0

I am trying to do a simple BULK INSERT from a large CSV file to a table. The table and the file have matching columns. This is my code:

BULK INSERT myTable
FROM 'G:\Tests\mySource.csv'
WITH (
    FIRSTROW = 2,
    FIELDTERMINATOR = ',',
    ROWTERMINATOR = '\n',
    -- ROWTERMINATOR = '0x0a',
    BATCHSIZE = 1000,
    MAXERRORS = 2
)
GO

As you can see I have tried with row terminators \n and 0x0a (and a bunch more)

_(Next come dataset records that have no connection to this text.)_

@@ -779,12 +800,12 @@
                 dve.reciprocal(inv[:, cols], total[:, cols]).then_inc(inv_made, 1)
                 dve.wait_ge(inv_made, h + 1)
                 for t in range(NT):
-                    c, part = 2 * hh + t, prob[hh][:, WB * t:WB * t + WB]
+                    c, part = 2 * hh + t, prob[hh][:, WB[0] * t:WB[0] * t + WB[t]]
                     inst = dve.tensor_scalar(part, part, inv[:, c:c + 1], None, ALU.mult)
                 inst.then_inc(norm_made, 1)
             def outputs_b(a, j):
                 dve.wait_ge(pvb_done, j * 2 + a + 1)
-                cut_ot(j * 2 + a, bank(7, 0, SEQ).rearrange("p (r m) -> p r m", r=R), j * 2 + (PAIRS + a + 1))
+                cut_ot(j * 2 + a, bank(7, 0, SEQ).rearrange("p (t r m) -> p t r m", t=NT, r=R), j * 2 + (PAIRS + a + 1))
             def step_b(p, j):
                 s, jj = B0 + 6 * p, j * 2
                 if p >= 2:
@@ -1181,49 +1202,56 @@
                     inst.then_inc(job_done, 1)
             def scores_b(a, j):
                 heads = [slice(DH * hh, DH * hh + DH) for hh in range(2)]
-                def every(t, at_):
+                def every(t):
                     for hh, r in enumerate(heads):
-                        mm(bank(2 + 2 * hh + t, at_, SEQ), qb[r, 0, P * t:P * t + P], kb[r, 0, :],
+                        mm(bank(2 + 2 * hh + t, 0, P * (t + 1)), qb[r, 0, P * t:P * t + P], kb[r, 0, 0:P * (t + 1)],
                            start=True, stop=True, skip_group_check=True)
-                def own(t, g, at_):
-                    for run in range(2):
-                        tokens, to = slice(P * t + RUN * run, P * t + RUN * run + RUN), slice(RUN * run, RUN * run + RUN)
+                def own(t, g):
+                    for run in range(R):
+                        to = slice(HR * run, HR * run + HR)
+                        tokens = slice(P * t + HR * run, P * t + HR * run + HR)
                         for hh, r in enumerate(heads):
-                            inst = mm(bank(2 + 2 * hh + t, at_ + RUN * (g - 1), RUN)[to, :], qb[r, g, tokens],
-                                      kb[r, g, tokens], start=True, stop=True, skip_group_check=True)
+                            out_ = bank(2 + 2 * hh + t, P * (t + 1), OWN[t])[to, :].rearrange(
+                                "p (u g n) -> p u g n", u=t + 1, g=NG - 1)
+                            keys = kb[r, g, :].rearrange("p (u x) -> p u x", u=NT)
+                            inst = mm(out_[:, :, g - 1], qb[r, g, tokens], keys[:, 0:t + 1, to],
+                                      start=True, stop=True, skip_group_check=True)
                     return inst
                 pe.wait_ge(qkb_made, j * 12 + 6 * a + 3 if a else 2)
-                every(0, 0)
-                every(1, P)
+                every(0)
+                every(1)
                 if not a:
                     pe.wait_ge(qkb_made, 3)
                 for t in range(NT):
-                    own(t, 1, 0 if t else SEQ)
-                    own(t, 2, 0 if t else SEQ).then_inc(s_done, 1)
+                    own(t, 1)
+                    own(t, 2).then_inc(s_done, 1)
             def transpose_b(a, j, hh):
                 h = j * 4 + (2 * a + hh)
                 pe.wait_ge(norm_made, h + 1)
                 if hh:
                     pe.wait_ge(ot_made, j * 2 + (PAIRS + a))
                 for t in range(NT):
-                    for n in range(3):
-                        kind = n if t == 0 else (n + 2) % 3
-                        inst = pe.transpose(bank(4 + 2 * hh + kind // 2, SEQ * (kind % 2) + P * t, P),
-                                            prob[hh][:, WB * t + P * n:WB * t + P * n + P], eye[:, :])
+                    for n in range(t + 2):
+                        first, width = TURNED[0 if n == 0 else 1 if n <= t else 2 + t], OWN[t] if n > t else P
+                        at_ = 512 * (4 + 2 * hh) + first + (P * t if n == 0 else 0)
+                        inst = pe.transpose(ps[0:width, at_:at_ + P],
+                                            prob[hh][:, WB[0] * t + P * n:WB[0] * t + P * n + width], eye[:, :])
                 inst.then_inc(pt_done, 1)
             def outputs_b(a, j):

I keep getting a type mismatch error:

Msg 4864, Level 16, State 1, Line 1
Bulk load data conversion error (type mismatch or invalid character for the specified codepage) for row 2, column 18 (createdAt).
Msg 4864, Level 16, State 1, Line 1
Bulk load data conversion error (type mismatch or invalid character for the specified codepage) for row 3, column 18 (createdAt).
Msg 4864, Level 16, State 1, Line 1
Bulk load data conversion error (type mismatch or invalid character for the specified codepage) for row 4, column 18 (createdAt).
Msg 4865, Level 16, State 1, Line 1
Cannot bulk load because the maximum number of errors (2) was exceeded.
Msg 7399, Level 16, State 1, Line 1
The OLE DB provider "BULK" for linked server "(null)" reported an error. The provider did not give any information about the error.
Msg 7330, Level 16, State 2, Line 1
Cannot fetch a row from OLE DB provider "BULK" for linked server "(null)".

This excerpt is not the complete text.